■ **Exercise details**: Check each line of the listing for the word "over" and report the ones that have it.
++++++
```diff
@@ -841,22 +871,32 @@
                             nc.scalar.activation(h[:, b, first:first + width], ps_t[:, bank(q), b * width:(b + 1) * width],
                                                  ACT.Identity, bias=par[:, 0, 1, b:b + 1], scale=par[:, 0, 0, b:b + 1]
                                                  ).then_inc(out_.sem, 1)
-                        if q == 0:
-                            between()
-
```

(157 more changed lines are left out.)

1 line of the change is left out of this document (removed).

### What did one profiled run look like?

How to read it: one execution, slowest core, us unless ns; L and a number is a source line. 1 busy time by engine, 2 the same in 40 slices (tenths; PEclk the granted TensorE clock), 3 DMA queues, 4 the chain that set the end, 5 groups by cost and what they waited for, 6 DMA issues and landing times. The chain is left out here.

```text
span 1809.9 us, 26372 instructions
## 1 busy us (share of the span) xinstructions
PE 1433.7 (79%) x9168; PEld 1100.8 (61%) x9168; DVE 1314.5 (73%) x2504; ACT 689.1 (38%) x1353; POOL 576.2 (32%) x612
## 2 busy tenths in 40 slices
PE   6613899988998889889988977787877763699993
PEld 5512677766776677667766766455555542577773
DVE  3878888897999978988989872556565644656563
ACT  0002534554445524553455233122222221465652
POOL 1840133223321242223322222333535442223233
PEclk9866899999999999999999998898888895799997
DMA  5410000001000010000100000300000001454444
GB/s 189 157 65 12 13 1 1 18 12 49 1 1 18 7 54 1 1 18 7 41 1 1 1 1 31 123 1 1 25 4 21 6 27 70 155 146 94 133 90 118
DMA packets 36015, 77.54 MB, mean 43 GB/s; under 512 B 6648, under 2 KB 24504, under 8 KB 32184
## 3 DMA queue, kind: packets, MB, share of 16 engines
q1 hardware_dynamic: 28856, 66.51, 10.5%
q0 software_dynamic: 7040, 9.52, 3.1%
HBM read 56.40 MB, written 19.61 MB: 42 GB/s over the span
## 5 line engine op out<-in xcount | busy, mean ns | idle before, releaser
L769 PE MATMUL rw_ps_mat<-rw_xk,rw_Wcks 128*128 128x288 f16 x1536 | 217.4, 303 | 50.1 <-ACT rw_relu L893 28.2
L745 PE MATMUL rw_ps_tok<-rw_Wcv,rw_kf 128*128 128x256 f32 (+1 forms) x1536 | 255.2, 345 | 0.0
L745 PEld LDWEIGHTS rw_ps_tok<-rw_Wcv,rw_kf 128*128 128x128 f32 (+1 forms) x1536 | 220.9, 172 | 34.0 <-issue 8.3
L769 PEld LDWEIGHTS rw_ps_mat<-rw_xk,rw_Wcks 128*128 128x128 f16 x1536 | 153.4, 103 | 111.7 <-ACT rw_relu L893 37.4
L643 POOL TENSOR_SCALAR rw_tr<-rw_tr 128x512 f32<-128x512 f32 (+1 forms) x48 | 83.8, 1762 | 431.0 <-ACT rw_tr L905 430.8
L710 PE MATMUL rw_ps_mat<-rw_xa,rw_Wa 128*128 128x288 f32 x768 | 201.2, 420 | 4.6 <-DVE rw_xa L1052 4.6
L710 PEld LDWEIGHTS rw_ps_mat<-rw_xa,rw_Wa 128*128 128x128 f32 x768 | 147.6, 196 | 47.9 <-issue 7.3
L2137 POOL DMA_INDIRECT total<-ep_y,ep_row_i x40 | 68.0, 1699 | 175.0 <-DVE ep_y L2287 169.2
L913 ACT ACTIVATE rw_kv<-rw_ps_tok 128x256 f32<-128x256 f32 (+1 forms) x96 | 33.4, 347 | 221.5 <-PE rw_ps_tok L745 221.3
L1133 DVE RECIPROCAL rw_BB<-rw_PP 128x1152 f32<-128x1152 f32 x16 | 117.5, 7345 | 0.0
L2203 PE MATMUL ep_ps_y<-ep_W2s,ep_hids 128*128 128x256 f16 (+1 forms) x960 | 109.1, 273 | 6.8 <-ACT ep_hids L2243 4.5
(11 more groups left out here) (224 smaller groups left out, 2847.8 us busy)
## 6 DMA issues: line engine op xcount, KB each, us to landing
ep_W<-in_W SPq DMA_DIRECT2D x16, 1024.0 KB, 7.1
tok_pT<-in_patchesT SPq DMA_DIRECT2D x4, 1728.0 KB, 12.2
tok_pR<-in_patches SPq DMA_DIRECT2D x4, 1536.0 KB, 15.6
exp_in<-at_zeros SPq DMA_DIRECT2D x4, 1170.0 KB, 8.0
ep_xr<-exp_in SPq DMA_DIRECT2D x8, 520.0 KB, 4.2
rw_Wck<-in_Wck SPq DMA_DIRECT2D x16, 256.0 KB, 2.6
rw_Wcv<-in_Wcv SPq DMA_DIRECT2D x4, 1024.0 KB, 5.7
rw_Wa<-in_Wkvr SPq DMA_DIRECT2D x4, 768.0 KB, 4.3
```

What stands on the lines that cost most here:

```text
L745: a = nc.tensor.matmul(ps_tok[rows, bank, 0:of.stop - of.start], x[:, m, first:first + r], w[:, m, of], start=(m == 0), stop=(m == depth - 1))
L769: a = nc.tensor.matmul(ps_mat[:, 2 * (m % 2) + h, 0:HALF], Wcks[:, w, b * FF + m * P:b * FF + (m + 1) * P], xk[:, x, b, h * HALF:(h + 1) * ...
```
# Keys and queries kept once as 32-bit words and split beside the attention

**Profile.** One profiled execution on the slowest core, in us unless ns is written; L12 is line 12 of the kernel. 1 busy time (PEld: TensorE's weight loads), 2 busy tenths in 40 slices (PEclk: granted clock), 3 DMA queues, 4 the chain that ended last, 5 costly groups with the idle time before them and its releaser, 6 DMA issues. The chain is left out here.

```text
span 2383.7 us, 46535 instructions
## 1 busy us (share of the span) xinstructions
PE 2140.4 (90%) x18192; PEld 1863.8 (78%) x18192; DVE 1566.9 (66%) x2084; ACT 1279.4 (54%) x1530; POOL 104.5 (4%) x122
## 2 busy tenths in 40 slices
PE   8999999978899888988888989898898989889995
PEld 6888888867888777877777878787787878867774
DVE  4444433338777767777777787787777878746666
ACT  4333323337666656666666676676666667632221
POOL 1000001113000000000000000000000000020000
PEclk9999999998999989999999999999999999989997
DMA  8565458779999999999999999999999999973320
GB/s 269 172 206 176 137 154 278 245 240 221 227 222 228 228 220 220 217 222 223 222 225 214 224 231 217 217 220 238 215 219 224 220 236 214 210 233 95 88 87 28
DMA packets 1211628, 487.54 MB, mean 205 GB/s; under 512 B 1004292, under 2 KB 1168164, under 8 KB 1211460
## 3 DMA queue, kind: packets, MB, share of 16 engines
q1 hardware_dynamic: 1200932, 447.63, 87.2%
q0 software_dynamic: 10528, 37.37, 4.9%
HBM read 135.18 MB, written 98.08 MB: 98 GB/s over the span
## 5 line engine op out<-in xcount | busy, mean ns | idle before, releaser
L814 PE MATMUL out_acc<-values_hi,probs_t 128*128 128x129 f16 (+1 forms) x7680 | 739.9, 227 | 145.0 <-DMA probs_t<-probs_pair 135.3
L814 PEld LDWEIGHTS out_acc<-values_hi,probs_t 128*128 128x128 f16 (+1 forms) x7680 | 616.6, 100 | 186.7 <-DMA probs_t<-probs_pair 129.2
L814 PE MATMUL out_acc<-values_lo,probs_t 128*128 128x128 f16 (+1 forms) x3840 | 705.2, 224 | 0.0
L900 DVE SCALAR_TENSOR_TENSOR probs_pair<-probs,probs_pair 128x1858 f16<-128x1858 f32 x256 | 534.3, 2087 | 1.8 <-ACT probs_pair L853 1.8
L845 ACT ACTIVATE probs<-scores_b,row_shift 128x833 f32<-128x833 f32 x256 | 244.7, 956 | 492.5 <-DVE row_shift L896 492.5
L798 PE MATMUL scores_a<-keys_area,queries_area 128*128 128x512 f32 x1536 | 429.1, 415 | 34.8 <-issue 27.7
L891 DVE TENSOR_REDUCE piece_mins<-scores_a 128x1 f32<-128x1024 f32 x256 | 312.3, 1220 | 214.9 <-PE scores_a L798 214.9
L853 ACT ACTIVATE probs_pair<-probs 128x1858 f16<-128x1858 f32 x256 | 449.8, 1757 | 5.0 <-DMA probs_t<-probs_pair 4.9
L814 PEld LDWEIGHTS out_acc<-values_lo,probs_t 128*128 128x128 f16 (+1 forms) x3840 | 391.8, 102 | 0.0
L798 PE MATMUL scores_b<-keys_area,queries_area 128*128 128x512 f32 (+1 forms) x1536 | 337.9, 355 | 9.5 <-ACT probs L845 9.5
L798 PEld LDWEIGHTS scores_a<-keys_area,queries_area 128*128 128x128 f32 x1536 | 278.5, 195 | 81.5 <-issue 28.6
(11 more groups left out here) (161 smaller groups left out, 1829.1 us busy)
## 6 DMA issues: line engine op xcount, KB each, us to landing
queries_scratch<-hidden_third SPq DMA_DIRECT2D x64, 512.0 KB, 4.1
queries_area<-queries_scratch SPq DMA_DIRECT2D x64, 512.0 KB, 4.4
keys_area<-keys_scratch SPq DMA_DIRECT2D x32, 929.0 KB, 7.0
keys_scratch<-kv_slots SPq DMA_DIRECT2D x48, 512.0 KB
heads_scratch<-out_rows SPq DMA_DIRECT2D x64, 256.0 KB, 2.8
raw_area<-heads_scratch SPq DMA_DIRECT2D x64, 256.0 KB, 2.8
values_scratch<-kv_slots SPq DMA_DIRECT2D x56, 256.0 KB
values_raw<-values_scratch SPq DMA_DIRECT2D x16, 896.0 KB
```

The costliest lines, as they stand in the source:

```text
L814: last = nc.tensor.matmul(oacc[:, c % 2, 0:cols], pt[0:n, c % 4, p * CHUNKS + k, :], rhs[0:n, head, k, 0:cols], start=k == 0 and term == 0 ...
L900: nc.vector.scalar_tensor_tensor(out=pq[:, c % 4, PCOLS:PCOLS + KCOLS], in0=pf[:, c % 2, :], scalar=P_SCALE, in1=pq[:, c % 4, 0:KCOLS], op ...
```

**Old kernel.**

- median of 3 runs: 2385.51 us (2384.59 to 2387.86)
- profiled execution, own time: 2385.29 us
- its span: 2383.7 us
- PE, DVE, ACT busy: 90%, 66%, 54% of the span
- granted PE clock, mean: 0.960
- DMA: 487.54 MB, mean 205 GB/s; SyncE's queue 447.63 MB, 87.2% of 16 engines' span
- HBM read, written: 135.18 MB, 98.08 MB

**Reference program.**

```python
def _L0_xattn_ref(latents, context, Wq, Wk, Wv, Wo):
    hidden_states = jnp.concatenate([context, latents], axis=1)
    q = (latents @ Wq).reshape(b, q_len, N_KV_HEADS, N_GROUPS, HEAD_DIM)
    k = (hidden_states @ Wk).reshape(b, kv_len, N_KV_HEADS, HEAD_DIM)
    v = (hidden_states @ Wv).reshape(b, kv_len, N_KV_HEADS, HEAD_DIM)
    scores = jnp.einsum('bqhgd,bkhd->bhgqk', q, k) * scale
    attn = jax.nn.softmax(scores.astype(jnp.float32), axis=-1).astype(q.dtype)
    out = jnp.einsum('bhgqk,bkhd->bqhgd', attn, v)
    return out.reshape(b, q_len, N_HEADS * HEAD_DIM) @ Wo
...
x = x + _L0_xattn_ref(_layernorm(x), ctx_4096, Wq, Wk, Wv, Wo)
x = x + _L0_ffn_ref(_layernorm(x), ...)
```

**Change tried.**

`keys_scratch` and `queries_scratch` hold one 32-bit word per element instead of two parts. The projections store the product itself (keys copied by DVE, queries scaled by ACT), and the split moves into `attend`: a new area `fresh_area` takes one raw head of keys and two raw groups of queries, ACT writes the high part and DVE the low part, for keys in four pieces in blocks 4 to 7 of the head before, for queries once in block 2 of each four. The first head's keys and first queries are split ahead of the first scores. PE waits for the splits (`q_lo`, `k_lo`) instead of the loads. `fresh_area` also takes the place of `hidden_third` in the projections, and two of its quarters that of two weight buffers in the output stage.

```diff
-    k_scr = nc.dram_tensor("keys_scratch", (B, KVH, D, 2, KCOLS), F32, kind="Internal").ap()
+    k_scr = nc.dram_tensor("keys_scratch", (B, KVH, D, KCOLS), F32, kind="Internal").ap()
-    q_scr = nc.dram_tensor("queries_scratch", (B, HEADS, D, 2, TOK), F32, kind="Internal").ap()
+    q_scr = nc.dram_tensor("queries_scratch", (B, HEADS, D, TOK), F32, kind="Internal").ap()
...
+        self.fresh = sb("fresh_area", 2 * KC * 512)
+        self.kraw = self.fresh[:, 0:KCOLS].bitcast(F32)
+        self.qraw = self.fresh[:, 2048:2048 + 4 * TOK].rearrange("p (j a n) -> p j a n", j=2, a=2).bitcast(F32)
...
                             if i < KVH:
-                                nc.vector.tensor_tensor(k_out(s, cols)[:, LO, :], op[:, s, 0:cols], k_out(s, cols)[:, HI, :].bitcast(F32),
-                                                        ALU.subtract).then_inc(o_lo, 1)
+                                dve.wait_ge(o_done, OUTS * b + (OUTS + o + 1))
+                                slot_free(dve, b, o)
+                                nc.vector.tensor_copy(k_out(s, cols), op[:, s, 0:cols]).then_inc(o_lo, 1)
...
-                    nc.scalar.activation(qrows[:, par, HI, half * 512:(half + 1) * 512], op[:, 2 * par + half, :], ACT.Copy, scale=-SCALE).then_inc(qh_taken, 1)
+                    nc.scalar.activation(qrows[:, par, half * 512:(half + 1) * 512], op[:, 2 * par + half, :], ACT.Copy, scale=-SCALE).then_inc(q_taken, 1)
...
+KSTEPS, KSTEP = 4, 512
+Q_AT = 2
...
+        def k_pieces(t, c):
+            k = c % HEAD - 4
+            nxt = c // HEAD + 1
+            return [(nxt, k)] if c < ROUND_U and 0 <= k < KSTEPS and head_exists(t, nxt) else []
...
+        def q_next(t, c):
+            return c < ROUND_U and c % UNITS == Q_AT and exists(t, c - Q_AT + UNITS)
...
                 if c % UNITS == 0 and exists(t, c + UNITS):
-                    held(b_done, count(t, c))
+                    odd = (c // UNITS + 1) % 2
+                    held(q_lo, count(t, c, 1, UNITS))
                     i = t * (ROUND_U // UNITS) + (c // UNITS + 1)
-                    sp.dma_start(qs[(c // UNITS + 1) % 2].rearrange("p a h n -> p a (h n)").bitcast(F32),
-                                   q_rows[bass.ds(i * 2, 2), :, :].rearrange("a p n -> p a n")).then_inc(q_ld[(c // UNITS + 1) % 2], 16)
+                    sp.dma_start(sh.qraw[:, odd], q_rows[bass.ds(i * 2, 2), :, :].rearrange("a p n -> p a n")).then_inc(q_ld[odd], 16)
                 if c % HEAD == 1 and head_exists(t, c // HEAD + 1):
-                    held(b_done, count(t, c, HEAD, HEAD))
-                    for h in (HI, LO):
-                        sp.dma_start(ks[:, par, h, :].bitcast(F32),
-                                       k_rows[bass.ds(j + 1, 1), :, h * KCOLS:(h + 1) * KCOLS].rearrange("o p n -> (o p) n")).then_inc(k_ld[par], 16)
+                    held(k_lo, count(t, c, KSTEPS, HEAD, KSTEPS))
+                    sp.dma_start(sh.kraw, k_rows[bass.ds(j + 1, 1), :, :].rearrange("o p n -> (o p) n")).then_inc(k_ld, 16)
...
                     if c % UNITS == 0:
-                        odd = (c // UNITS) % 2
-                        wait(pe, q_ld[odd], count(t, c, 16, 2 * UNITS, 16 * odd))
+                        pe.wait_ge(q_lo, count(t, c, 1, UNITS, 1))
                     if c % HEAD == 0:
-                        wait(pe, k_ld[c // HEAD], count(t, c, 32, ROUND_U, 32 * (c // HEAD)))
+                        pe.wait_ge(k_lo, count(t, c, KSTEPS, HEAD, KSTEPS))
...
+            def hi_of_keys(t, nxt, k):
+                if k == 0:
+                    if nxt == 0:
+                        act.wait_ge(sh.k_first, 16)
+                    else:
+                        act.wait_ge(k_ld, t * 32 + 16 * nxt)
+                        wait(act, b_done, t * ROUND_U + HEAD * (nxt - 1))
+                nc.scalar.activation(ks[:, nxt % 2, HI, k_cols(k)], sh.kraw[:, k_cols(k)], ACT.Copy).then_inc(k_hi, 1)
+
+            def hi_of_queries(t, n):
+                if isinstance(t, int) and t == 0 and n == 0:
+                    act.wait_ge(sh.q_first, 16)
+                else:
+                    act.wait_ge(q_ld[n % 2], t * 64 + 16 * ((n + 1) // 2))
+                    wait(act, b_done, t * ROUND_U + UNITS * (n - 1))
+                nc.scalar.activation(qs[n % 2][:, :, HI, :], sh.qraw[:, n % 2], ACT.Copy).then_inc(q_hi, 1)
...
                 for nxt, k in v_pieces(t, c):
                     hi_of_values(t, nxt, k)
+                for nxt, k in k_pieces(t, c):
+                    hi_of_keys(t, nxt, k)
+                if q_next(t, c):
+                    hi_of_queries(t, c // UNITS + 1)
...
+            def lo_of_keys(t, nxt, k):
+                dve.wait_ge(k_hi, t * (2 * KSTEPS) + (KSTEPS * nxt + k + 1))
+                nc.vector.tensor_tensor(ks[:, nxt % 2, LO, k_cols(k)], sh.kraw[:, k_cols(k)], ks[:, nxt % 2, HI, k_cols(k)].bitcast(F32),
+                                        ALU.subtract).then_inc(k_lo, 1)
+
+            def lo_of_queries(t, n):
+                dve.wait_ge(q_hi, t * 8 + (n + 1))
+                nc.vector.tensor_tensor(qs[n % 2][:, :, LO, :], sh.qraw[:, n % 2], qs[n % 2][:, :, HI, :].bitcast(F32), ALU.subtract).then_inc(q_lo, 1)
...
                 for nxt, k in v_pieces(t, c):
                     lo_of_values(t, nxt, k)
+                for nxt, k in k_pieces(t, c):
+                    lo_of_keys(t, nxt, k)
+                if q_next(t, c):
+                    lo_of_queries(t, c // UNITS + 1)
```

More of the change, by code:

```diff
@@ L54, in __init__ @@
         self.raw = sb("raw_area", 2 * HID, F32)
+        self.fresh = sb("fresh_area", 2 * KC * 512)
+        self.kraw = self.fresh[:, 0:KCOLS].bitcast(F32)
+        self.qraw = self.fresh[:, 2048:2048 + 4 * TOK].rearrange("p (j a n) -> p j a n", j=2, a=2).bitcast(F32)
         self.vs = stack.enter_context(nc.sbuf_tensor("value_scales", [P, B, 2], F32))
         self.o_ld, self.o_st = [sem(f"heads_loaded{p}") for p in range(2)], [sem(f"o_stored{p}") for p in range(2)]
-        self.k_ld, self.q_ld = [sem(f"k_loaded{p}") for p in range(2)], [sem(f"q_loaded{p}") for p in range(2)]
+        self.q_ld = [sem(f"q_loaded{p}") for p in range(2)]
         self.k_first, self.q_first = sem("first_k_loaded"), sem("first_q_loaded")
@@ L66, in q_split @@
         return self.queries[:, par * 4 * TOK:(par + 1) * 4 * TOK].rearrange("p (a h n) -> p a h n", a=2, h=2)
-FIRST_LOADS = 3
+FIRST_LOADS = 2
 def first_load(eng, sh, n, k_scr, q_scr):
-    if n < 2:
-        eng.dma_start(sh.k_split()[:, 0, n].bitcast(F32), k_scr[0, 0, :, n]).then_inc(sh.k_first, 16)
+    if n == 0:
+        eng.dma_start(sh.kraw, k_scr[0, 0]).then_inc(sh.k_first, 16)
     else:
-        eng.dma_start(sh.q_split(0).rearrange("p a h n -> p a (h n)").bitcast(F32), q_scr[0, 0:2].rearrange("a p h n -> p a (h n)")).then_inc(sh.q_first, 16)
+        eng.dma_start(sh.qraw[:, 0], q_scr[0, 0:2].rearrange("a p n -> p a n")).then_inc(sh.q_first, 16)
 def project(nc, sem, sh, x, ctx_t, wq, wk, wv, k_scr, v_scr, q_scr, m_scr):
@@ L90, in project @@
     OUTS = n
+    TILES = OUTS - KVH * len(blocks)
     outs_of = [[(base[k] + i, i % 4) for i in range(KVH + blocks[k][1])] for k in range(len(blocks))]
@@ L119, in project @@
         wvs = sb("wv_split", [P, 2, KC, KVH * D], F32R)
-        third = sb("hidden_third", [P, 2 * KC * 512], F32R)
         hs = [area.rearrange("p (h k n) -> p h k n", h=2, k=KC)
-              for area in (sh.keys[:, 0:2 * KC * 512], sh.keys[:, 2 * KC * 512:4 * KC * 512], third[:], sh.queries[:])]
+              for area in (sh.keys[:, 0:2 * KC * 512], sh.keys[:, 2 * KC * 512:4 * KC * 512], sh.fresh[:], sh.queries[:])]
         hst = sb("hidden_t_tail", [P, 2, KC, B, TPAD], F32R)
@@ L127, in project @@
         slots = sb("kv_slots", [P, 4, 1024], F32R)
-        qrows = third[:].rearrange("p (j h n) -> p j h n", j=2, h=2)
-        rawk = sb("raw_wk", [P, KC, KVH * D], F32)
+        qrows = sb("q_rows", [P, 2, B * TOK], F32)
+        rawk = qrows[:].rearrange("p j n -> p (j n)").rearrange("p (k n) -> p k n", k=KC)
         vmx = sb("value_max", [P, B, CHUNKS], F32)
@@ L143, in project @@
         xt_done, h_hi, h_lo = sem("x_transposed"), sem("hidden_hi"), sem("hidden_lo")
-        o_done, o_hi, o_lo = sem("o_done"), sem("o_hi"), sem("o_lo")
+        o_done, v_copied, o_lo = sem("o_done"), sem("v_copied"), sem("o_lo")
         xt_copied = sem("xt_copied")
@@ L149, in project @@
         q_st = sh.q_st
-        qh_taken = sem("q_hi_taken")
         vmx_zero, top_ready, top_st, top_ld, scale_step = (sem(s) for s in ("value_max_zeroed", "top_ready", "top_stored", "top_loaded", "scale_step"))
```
++++++
■ **Reply**:
HBM read 56.40 MB, written 19.61 MB: 42 GB/s over the span
HBM read 135.18 MB, written 98.08 MB: 98 GB/s over the span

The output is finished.